Insights into mechanisms of ATM activation via constitutively active mutants
Insights into mechanisms of ATM activation via constitutively active mutants
Islam, M. S.; Gautsch, V. G.; Belotserkovskaya, R.; Serrano-Benitez, A.; Buzafalvi, D.; Perisic, O.; Jackson, S. P.; Williams, R. L.
AbstractThe Ser/Thr kinase ATM orchestrates cellular responses to DNA double-strand breaks (DSBs) and promotes DSB repair by homologous recombination. In this process, ATM is activated by DNA and the MRN (MRE11, RAD50, and NBS1) complex.

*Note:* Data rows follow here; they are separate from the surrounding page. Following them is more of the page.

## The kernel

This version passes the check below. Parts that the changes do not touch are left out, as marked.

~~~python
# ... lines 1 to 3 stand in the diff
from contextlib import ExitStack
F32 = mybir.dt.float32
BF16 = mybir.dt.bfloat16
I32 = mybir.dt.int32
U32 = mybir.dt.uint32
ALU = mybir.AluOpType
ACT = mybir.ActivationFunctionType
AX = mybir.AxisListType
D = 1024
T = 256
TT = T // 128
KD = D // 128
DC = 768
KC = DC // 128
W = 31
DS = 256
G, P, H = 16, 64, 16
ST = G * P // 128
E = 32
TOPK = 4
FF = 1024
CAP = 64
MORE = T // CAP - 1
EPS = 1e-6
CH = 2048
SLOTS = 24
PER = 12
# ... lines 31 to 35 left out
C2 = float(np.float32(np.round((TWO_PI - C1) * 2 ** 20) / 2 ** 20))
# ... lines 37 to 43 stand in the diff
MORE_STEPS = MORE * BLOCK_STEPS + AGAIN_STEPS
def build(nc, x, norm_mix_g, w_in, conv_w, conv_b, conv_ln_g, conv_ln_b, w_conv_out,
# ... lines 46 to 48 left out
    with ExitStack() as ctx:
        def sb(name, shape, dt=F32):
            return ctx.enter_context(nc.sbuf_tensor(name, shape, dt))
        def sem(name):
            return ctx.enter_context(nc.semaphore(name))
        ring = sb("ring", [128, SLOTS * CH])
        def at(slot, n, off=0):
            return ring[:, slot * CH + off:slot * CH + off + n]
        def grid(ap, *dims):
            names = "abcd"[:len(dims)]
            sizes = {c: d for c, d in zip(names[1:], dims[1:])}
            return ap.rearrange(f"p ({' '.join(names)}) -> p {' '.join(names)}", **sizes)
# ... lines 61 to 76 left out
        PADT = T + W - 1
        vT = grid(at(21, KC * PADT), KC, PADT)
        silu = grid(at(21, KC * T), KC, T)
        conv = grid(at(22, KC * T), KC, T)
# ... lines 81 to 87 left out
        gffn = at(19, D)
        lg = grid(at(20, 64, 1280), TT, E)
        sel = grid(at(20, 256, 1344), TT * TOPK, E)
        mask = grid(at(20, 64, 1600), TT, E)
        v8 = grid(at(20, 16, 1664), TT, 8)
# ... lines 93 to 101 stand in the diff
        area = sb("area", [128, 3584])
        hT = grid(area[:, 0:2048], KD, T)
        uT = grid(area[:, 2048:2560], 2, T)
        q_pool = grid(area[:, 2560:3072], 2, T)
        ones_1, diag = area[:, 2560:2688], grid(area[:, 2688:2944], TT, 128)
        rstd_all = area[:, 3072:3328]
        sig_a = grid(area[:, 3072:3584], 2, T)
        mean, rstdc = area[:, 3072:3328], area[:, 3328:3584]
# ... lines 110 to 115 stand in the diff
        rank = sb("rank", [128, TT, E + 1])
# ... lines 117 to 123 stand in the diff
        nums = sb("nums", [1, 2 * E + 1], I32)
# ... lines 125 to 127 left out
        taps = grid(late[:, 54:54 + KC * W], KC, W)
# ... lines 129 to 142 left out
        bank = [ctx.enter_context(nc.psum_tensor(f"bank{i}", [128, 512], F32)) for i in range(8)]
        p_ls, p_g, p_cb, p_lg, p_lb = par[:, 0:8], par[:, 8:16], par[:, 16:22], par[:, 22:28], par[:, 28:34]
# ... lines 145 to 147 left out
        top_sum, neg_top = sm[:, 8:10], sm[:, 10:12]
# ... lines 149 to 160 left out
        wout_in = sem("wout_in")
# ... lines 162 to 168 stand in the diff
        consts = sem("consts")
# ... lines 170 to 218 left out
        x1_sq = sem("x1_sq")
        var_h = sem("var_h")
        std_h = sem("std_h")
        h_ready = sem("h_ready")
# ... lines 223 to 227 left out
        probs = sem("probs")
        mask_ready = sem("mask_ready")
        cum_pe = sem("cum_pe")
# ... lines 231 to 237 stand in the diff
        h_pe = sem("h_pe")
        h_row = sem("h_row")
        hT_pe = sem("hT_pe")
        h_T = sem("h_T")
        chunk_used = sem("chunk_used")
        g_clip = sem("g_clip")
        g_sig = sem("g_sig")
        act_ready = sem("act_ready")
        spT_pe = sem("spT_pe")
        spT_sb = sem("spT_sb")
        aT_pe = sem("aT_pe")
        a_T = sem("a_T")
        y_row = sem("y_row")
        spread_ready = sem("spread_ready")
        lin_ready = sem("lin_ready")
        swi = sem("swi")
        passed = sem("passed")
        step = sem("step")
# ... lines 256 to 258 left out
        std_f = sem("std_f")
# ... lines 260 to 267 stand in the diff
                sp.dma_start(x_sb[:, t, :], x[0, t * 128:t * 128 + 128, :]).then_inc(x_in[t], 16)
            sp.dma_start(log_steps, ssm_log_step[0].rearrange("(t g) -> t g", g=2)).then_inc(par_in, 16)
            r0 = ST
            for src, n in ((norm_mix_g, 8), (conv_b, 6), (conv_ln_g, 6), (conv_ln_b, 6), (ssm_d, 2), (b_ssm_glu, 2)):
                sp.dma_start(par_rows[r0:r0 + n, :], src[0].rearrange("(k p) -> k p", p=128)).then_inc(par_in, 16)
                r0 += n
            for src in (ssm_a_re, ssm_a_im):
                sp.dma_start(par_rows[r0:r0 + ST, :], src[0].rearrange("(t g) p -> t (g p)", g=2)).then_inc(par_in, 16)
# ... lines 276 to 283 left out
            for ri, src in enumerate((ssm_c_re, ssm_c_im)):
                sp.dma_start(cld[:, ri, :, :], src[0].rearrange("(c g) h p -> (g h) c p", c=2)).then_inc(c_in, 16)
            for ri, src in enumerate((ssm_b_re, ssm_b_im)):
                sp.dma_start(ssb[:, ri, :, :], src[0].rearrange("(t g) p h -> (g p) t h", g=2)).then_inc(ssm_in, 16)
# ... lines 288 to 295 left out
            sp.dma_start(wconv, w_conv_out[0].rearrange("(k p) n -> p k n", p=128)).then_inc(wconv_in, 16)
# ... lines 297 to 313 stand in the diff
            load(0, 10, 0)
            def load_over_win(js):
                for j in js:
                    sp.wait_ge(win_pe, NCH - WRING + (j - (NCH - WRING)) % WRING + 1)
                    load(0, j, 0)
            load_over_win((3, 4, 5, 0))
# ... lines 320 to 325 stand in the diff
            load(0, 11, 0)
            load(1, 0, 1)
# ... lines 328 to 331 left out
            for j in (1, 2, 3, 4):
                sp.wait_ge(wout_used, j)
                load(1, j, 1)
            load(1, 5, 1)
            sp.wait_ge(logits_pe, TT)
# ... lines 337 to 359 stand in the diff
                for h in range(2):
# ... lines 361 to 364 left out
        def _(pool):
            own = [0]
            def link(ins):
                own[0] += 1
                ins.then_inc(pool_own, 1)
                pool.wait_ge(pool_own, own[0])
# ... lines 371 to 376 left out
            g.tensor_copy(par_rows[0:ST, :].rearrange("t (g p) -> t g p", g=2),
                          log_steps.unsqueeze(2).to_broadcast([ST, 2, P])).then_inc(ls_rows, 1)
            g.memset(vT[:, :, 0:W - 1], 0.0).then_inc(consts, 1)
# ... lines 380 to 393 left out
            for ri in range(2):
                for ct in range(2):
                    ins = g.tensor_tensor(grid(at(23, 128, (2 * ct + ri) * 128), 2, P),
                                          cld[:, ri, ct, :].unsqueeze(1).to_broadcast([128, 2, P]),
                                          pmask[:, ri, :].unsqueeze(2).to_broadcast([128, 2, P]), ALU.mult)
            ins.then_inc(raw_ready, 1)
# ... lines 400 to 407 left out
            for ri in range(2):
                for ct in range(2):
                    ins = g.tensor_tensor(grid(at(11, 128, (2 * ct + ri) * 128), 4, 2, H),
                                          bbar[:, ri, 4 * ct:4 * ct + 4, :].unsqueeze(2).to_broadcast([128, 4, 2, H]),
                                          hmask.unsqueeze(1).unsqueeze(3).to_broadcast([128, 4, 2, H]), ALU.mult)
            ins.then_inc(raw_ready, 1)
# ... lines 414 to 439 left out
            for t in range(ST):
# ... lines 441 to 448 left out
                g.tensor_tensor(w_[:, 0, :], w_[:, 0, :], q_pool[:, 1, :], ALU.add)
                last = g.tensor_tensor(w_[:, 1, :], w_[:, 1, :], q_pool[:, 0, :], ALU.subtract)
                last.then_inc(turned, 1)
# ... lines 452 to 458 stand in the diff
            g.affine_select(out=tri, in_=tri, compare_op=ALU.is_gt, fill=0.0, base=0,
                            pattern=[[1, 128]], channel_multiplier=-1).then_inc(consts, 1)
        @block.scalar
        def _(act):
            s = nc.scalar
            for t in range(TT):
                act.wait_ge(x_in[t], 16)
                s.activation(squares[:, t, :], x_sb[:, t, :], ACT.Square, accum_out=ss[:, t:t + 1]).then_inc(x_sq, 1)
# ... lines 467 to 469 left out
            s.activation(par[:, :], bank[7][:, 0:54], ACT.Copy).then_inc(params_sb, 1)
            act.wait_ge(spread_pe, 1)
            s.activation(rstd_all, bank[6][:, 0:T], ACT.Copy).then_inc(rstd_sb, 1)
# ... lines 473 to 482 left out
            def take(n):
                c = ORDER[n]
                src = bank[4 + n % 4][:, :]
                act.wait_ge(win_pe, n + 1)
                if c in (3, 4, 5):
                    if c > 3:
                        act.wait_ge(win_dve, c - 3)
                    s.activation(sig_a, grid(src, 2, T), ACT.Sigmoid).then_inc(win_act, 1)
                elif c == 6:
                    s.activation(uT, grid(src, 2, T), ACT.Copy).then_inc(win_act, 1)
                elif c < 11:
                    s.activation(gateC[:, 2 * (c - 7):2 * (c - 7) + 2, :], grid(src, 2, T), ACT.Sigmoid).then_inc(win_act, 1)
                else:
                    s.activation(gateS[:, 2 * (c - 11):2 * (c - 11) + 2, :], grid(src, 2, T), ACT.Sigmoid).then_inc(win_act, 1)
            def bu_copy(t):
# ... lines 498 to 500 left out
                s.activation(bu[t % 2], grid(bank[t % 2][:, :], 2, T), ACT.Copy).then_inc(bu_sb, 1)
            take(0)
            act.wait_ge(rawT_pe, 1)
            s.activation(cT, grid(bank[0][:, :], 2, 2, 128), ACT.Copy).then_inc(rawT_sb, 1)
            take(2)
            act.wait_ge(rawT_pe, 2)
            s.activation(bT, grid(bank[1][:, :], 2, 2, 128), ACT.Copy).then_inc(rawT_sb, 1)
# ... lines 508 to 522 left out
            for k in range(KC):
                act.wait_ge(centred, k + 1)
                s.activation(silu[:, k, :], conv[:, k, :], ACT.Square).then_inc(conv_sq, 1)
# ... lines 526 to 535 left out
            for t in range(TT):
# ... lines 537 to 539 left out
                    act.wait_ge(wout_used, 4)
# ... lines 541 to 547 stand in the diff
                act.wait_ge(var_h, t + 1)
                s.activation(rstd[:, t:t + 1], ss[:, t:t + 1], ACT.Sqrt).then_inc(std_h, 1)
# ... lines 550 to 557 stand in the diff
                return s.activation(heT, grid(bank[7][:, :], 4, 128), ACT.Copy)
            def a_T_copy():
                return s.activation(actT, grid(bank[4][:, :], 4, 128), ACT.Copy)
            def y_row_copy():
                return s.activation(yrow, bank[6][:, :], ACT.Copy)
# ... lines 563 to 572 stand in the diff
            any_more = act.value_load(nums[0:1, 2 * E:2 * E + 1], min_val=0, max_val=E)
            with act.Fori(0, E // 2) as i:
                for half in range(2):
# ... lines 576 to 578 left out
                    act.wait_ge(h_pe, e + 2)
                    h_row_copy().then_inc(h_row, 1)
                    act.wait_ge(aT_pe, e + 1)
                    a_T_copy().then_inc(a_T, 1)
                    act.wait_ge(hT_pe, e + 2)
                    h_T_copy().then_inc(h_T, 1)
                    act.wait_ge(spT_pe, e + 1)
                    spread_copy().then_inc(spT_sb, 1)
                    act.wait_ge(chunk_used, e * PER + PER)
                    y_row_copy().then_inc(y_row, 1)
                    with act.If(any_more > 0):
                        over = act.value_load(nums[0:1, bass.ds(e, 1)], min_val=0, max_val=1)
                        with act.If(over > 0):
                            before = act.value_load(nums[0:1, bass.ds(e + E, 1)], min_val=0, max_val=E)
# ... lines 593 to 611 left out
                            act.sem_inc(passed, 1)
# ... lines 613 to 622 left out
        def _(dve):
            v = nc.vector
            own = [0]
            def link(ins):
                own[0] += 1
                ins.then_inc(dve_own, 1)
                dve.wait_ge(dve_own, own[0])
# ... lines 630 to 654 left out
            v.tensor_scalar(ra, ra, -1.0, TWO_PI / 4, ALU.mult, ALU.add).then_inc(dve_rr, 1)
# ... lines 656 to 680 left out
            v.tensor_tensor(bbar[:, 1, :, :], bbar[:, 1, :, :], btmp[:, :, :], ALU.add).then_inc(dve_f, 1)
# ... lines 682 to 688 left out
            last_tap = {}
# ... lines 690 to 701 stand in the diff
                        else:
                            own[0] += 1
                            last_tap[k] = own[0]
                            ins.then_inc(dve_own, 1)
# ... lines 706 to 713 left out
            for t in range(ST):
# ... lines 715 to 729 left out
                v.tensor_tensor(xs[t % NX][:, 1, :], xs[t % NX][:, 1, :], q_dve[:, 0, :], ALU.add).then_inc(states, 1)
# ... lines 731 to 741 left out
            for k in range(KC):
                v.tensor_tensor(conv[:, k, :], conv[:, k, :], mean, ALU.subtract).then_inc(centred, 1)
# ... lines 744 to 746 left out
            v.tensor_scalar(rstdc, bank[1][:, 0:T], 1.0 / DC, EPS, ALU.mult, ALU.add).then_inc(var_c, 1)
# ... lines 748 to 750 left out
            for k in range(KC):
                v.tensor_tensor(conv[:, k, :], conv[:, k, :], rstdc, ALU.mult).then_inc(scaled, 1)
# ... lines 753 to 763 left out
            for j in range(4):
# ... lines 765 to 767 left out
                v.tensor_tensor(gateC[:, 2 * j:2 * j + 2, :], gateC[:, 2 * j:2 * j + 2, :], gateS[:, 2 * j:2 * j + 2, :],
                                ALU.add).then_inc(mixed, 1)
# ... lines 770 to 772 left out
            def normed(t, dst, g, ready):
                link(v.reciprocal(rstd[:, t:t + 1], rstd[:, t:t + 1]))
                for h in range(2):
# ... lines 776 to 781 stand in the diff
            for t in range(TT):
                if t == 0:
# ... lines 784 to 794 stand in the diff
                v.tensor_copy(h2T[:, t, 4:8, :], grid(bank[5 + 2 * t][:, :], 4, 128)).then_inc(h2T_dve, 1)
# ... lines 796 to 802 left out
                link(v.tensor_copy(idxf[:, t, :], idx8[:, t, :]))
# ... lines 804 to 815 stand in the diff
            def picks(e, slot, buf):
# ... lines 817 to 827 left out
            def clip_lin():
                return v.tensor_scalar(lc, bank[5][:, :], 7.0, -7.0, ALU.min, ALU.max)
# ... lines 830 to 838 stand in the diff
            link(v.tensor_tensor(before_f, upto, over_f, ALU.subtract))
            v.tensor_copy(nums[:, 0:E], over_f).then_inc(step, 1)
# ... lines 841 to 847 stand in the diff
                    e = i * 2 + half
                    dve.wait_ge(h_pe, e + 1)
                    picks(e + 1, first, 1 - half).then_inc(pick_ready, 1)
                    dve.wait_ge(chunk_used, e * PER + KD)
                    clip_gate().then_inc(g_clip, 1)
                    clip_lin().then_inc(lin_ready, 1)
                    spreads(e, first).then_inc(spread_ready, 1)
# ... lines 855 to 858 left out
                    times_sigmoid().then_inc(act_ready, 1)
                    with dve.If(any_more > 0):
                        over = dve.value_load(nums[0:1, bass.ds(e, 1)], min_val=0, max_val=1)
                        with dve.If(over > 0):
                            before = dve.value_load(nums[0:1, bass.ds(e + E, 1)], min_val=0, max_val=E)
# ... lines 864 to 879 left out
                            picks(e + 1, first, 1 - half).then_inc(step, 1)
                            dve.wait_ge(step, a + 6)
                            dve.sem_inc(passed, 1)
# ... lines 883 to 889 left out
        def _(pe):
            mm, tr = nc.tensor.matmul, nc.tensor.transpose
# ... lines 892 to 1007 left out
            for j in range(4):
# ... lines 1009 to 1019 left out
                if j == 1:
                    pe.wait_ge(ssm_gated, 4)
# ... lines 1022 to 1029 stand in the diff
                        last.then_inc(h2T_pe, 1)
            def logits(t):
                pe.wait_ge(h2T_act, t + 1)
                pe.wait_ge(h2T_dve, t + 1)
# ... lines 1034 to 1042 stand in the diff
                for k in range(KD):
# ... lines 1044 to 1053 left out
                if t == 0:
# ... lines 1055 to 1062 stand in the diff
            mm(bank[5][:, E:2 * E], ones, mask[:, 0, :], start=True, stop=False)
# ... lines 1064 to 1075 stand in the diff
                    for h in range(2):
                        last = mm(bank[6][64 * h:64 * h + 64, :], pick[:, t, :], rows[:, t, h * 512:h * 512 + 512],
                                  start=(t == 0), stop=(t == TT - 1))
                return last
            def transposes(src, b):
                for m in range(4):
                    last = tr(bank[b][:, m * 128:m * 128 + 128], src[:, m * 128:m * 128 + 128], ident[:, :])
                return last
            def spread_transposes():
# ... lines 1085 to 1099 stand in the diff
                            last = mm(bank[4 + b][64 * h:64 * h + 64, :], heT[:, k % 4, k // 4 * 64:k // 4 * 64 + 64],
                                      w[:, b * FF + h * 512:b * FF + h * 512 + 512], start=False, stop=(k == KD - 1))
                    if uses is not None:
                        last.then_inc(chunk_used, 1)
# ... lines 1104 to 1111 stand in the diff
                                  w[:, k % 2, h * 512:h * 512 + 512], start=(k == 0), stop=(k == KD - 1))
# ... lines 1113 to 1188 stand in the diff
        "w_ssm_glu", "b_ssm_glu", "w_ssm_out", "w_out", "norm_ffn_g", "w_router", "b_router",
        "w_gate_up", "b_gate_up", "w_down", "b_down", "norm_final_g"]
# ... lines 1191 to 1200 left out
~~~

Here we show that mutations of the conserved PIKK regulatory domain (PRD) within ATM's kinase domain can confer a maximally active state that no longer requires MRN/DNA. In ATM-knockout human cells, the PRD mutants display substantially higher phosphorylation of histone H2AX, KAP1, and CHK2 than wild-type, with or without IR-induced DNA damage. Cryo-EM structures of two PRD mutants each revealed basal or activated conformations depending on bound ligands, suggesting that eliminating the ordered portion of the PRD results in an enzyme poised to transition to the active conformation. However, the identity of the active-site nucleotide is a key driver of the conformational switching. We speculate that this plasticity might be exploited to develop small-molecule ATM modulators for therapeutic applications.